Depuis la réouverture de la saison, le 7 février 2026, le site des Machines de l'Ile à Nantes est en proie à un mouvement social. Une récente rencontre entre les salariés et la direction aurait permis d’envisager certaines avancées, mais le préavis de grève demeure actif.
Le site, qui emploie environ une centaine de personnes, a connu des fermetures prolongées de ses attractions emblématiques telles que L'Éléphant, le Carrousel des Mondes marins et la Galerie des Machines. Selon la direction de Voyage à Nantes, ces lieux ont été fermés entièrement pendant trois jours et partiellement durant 17 jours en raison du mouvement social.
Les grévistes, qui réclament de meilleures rémunérations et une réduction des temps partiels, s'absentent au gré des journées de lutte, ce qui affecte directement l'exploitation des attractions. Titouan Le Bras, salarié sur le Carrousel, déclare : "Nous ne pouvons pas faire grève quotidiennement. Le précariat fait que beaucoup d'entre nous ne peuvent pas se permettre d'être absents chaque jour."
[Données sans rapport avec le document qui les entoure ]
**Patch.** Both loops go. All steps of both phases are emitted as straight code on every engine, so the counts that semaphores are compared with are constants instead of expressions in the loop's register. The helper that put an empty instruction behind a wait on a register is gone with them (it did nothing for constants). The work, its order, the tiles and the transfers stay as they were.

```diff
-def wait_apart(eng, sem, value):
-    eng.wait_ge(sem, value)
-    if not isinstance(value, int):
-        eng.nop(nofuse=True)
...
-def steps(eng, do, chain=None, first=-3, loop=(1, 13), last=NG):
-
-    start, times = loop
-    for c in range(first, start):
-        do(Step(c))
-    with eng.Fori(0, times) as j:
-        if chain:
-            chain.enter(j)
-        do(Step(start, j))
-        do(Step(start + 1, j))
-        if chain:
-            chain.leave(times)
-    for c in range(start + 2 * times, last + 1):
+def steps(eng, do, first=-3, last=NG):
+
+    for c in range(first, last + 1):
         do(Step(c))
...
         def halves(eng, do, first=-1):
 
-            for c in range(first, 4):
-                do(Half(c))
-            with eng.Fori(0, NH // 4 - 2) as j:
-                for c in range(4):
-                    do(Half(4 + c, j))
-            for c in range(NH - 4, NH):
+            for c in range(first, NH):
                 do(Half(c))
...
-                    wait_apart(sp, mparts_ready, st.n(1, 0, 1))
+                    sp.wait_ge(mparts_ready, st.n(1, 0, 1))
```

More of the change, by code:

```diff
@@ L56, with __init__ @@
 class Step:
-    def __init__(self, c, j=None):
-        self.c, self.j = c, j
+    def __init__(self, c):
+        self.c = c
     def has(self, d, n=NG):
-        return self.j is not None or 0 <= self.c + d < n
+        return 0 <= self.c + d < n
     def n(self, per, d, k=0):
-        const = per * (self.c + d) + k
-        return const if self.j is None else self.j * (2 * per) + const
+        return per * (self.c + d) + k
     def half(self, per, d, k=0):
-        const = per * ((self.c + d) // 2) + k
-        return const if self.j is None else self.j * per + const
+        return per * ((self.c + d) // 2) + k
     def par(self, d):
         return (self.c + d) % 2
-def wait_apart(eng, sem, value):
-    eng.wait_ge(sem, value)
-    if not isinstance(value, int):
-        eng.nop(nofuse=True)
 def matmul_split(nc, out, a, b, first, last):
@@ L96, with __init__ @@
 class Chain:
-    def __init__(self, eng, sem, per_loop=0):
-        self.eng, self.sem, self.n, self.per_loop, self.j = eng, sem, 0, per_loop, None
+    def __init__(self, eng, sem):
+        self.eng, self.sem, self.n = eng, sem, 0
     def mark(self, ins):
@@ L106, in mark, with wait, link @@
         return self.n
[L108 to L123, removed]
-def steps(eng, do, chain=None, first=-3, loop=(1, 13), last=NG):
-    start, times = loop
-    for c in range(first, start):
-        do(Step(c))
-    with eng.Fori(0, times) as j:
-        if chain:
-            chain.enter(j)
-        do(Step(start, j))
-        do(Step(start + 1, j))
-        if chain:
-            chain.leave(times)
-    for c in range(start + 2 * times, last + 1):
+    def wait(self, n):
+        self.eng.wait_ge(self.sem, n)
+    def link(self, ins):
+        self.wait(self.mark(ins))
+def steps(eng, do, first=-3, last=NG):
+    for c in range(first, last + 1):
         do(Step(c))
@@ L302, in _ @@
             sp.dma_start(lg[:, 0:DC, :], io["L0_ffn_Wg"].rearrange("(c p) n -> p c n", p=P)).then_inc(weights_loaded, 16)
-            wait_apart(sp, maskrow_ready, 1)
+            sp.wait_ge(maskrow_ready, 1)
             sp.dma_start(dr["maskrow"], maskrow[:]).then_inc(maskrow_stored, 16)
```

Une réunion importante a eu lieu le 30 avril, où les employés ont décidé de consulter leurs collègues concernant les avancées de la discussion. Ils auront jusqu'au 12 mai pour faire entendre leur voix avant une éventuelle nouvelle rencontre avec la direction, et le préavis est actuellement maintenu jusqu'au 31 mai.
Le rôle des acteurs des Machines de l'Ile
Titouan Le Bras insiste sur l'importance des salariés dans la réussite de l'attraction, qualifiant les Machines de l'Ile de vitrine culturelle et touristique de Nantes. "Nos missions ne sont pas reconnues à leur juste valeur et nous exigeons une réévaluation de nos fiches de poste et de nos salaires," dit-il. De son côté, Sophie Lévy, directrice du Voyage à Nantes, a souligné son ouverture à revisiter certaines fiches de poste : "Nous souhaitons trouver un équilibre entre les besoins des employés et les contraintes budgétaires courantes".
Vers une meilleure rémunération des travailleurs
Concernant la rémunération, Lévy a proposé une prime pour les employés travaillant le dimanche, une suggestion jugée positive mais insuffisante par les grévistes qui soulignent que peu de leurs collègues peuvent cumuler ces heures. Elle note : "Nous avons l'intention de mettre en place des mesures, comme une prime après 20 dimanches travaillés." Cependant, l'insatisfaction persiste parmi les salariés, beaucoup d'entre eux étant sous-payés comparé au coût de la vie à Nantes.
Une lueur d'espoir pour une résolution rapide du conflit
Sophie Lévy reste optimiste quant à une résolution rapide : "Mon objectif est de les aider à évoluer dans leur carrière. Le Voyage à Nantes offre différentes opportunités pour nos équipes". En réaction, Titouan Le Bras déclare : "Les progrès apparaissent modestes, voire insignifiants. Nous appelons à un véritable dialogue et pas à de simples promesses." Cette situation illustre bien les tensions croissantes entre l'aspiration à de meilleures conditions de travail et les réalités économiques actuelles.